Mmmm...Turkey skin...and I thought I was the only one.

Posted by: Bartman at November 25, 2004 8:51 AM

It also helps to make a little speech on how fatty and unhealthy it is and then offer to give everybody else your share of that doublegood healthy dry white meat. After all, fatherhood is about sacrifice.

Posted by: Peter B at November 25, 2004 9:03 AM

they ought to sell it in snack bags, like potato skins.

Posted by: oj at November 25, 2004 9:05 AM

The skin on all birds is delicious. Duck? Chicken? Grouse? Yum Yum.

Posted by: AllenS at November 25, 2004 9:37 AM

After the skin and thighs, the turkey is pretty worthless. Other than a vehicle to cook the stuffing.

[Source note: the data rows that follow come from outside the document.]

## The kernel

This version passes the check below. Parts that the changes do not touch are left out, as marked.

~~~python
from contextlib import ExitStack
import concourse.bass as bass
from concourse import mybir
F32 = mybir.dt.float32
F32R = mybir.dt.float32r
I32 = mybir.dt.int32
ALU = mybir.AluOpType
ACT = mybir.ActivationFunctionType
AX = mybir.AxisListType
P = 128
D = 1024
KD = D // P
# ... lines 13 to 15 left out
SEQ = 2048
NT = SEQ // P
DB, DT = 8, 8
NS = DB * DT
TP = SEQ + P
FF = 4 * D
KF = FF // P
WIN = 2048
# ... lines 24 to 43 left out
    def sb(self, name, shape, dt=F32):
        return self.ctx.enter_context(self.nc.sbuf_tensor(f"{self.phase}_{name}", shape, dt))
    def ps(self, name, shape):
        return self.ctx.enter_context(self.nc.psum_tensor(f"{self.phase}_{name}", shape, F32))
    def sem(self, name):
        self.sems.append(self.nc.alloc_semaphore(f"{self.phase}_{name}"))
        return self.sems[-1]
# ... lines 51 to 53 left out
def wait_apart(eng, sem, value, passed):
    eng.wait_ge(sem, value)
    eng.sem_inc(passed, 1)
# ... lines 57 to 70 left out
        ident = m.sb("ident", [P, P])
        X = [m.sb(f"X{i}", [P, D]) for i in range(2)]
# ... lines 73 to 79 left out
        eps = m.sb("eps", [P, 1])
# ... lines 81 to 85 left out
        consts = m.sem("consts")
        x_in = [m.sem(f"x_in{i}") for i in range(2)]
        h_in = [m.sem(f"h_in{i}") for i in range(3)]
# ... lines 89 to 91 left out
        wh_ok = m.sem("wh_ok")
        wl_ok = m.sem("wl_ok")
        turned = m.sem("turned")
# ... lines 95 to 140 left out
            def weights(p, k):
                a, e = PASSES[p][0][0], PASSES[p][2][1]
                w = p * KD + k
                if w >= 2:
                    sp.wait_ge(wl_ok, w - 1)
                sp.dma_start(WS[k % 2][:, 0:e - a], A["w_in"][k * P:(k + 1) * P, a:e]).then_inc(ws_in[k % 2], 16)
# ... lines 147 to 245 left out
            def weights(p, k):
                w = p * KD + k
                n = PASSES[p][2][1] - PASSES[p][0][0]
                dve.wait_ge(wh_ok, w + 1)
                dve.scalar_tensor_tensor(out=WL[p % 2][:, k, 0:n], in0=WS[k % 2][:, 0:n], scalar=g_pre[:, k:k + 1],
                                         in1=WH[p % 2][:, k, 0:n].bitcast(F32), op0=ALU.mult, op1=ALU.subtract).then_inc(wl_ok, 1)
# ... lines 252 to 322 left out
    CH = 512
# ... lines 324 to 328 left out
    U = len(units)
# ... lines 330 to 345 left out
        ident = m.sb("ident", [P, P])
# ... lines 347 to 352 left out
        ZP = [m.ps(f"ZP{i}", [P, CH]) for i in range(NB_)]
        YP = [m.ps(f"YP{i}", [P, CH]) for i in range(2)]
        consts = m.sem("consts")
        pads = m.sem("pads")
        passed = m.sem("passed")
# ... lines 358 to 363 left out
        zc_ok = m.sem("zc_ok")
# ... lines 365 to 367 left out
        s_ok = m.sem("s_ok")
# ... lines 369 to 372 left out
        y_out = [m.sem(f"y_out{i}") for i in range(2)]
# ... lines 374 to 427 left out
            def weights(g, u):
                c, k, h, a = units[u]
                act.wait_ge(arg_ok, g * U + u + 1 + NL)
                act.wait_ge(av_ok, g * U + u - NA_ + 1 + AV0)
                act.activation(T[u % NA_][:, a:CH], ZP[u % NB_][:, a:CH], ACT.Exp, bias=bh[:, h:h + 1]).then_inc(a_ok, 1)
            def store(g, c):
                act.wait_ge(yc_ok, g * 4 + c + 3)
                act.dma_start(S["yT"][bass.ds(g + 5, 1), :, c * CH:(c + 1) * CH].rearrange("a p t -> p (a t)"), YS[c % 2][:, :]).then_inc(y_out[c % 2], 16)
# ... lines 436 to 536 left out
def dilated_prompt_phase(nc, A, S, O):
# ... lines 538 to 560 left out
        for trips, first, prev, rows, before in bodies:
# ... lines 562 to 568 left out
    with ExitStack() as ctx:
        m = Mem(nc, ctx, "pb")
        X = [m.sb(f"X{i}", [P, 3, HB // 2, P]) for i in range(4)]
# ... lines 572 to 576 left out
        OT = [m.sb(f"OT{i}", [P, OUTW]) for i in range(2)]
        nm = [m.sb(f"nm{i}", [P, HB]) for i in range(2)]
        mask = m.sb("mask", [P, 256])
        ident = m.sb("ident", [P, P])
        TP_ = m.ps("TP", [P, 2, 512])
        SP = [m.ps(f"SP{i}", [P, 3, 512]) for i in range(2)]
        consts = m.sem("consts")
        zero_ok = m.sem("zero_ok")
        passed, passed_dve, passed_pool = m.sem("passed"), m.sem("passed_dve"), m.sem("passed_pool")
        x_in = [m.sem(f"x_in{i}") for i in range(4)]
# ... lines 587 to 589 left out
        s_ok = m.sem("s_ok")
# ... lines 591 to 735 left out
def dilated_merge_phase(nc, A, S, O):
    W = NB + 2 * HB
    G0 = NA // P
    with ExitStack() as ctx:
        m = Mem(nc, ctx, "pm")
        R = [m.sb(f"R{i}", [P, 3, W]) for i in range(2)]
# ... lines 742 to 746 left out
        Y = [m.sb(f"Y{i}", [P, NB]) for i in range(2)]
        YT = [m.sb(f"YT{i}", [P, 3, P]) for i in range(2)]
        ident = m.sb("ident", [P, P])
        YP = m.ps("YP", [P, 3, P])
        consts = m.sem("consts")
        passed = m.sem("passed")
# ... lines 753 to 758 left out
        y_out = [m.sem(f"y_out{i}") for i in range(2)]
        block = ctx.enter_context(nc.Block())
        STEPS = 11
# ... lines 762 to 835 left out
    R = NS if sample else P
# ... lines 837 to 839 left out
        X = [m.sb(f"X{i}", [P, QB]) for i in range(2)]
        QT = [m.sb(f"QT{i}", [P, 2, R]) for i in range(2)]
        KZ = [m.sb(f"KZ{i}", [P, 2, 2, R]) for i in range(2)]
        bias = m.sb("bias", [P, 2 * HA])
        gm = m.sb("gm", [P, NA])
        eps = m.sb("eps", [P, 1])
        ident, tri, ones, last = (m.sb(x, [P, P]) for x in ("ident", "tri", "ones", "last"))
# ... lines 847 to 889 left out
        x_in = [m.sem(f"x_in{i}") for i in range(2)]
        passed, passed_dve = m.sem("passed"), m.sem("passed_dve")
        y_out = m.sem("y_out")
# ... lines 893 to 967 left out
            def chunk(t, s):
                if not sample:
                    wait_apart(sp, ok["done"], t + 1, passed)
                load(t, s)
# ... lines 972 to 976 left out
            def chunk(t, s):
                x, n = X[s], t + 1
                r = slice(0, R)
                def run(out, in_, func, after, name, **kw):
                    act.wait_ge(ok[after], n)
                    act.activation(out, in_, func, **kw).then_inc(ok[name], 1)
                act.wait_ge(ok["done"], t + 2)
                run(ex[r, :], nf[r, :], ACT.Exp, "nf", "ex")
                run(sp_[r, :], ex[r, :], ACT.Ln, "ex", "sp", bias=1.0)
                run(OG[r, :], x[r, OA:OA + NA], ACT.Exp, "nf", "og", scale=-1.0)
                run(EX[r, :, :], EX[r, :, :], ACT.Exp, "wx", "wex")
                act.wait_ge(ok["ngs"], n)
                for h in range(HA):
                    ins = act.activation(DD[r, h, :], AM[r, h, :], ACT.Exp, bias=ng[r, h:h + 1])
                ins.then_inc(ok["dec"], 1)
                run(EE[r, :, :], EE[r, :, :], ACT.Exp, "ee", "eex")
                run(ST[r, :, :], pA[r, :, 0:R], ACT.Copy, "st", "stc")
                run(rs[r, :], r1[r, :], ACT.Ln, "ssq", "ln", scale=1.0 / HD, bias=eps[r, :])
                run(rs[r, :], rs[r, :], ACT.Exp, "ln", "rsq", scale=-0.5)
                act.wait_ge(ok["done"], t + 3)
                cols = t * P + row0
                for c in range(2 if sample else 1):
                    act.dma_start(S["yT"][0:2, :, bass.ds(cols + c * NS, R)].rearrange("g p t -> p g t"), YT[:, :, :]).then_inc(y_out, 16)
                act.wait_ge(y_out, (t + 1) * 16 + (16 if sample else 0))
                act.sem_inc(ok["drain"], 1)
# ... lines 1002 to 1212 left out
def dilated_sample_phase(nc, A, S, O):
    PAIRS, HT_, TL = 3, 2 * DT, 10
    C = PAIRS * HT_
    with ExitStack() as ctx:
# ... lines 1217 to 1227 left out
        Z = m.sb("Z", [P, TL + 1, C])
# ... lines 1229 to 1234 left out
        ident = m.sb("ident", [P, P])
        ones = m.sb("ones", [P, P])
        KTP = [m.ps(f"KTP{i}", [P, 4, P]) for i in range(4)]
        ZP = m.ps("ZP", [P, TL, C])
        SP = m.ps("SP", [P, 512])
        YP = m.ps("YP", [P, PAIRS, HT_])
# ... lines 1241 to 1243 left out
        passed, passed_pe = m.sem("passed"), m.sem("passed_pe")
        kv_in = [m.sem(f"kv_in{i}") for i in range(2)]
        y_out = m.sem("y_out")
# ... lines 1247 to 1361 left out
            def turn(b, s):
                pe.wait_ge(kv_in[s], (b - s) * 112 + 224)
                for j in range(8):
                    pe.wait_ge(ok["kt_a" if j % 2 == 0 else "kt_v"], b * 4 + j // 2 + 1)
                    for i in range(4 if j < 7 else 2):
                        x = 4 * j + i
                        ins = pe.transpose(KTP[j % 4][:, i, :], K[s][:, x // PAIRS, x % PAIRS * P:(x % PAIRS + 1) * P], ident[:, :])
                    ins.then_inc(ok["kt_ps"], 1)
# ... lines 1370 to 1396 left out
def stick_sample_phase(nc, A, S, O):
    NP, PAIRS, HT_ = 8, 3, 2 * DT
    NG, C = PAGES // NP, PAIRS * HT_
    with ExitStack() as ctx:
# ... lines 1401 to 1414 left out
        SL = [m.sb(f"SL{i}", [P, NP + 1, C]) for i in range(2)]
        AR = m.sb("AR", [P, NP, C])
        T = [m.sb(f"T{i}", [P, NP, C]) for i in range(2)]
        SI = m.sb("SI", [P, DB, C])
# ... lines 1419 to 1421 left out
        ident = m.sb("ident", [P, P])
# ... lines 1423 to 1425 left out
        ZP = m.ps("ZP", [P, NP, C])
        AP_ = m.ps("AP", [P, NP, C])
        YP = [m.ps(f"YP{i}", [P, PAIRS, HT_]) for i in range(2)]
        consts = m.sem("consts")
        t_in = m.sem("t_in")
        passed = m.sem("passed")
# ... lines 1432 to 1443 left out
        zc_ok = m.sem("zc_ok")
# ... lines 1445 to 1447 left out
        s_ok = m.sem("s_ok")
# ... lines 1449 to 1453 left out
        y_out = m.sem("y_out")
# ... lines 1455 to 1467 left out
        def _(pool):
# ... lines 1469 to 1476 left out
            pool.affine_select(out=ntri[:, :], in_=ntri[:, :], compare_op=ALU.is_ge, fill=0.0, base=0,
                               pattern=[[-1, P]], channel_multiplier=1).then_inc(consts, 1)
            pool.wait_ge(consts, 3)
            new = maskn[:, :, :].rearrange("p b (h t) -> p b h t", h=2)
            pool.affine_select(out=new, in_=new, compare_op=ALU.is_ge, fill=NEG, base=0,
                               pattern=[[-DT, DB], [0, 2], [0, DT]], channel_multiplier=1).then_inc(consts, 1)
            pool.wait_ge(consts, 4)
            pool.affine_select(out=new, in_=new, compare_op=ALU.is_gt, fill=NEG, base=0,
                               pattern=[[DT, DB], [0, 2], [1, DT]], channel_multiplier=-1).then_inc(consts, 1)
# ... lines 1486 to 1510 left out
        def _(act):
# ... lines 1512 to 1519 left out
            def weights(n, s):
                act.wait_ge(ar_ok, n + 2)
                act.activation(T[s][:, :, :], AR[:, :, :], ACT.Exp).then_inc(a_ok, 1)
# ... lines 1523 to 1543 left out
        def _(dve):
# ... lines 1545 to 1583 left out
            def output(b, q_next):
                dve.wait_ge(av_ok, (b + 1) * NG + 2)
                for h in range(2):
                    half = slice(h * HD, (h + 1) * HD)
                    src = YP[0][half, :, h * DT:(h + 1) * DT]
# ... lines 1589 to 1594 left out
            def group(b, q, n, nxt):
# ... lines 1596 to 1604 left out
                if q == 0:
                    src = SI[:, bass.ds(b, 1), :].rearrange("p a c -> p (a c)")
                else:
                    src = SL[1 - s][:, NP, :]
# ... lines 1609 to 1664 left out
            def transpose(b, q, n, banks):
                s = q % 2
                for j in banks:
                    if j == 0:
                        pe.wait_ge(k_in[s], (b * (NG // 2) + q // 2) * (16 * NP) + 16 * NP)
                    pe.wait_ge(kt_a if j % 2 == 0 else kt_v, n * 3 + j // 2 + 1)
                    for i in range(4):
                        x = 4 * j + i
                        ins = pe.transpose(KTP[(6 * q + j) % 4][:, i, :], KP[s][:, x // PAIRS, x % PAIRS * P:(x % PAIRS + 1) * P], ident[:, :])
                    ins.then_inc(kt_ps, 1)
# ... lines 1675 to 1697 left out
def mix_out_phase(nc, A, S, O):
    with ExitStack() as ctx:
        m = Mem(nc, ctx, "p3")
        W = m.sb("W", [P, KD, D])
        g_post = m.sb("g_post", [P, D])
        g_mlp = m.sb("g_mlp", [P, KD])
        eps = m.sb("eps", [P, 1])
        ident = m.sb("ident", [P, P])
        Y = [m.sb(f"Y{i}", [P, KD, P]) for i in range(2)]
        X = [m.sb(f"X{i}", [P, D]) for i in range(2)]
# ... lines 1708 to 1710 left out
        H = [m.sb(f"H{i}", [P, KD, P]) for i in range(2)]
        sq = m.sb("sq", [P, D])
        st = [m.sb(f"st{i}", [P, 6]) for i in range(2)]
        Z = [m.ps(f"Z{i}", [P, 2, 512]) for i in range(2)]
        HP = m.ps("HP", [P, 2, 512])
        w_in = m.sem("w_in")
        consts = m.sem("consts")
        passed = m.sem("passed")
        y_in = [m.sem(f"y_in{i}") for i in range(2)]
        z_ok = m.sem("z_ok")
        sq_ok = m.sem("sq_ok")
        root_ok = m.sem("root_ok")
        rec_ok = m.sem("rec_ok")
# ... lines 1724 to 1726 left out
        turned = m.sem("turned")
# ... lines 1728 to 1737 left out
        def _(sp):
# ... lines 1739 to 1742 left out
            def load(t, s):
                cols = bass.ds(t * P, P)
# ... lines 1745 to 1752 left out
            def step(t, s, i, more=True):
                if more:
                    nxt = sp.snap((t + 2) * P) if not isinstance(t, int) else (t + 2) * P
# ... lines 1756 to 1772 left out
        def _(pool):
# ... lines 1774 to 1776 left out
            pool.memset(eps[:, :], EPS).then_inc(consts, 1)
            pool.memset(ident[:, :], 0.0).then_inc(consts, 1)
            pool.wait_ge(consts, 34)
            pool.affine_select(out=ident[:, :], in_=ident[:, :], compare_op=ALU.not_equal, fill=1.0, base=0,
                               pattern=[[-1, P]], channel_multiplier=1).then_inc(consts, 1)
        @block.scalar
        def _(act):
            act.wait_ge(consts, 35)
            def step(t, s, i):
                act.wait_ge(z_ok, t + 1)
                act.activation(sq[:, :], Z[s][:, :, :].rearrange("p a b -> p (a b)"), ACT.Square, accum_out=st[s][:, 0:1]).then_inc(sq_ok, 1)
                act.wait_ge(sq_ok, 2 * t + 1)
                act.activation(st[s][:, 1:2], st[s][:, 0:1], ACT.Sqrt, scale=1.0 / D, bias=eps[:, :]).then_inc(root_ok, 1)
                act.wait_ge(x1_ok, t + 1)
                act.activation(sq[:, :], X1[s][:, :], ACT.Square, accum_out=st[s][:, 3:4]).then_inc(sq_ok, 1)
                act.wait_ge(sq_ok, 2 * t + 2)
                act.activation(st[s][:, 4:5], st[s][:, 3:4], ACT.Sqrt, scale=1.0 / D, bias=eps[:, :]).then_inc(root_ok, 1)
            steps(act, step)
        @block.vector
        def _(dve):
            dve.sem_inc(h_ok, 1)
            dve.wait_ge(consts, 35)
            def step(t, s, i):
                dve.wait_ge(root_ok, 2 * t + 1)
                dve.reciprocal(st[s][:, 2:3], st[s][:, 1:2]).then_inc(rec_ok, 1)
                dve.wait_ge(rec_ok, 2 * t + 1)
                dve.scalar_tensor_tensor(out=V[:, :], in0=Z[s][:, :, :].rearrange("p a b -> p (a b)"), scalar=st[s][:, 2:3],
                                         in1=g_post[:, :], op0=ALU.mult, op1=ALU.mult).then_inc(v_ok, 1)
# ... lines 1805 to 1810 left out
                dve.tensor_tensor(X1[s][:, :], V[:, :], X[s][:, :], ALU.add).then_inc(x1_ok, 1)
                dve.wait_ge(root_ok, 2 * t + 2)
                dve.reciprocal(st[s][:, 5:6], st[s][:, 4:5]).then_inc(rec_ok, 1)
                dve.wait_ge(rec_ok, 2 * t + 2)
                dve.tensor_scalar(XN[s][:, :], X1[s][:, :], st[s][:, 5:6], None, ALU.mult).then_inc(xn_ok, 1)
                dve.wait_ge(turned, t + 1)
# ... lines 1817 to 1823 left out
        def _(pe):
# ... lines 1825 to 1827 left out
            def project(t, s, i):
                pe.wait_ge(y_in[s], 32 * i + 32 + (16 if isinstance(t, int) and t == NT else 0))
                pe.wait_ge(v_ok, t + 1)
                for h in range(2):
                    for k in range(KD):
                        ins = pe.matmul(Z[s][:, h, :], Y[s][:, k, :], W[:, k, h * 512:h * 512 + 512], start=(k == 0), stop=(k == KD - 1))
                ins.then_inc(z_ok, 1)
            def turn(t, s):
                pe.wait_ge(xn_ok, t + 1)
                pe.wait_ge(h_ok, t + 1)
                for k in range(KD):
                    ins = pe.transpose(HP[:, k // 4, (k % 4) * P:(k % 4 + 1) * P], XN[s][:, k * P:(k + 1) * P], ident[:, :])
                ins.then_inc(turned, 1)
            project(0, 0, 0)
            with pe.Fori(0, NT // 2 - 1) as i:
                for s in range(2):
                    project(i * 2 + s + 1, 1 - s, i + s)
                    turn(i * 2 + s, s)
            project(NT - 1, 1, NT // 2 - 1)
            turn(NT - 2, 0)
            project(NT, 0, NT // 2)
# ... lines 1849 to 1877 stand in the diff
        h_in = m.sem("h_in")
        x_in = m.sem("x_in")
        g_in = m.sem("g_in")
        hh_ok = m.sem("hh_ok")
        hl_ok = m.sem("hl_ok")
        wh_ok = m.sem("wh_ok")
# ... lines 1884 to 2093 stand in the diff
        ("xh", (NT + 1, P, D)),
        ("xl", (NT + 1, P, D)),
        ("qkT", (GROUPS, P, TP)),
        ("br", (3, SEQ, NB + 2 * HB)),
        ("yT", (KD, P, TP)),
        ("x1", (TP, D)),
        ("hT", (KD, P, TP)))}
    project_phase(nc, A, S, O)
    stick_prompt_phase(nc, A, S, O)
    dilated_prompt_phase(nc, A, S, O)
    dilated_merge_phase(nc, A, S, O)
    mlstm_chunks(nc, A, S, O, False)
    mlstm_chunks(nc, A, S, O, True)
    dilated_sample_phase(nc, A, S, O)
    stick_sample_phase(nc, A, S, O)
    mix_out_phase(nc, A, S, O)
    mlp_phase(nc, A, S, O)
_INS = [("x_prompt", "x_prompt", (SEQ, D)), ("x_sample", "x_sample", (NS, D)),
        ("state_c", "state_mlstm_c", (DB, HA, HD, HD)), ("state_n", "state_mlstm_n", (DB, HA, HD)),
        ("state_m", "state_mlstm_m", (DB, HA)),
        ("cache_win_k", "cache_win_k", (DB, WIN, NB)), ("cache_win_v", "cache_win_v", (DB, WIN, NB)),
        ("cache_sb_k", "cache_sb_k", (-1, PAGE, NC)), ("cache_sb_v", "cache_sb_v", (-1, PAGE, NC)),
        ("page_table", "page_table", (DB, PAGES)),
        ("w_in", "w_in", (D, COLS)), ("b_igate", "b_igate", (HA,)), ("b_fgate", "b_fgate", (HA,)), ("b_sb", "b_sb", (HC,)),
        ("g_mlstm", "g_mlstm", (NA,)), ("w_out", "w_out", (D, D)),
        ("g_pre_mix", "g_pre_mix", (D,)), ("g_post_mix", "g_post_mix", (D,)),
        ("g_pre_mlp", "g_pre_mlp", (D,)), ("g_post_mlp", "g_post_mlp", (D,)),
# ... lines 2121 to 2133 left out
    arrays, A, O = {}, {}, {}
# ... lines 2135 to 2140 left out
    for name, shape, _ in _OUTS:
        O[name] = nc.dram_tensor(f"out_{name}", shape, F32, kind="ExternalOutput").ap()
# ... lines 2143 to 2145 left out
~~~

Posted by: Rick T. at November 25, 2004 12:40 PM

The chicken breast is properly saved for turkey sandwiches the following weeks, on white bread, with pepper and mayonnaise. (Preferably Duke's.)

Posted by: John Thacker at November 25, 2004 1:39 PM

Why not just scoop up a big ol' handful of lard and shove that in yer mouths ?

Seriously, if the skin is the best part, and the white meat is dry and tasteless, YOU'RE NOT DOING IT RIGHT !

Of course, that might be hard to explain to the cook, who's possibly been doing it for decades, and suggestions aren't well appreciated...
I feel your pain.
Both my juicy, flavorful bird and I feel your pain.


They do.

They're called "pork rinds".

Posted by: Michael Herdegen at November 25, 2004 1:45 PM

That's the other white meat.

Posted by: oj at November 25, 2004 2:48 PM


There are good and bad ways to cook the white meat, but it is still white meat. As John says, better with sandwiches. (Hellman's)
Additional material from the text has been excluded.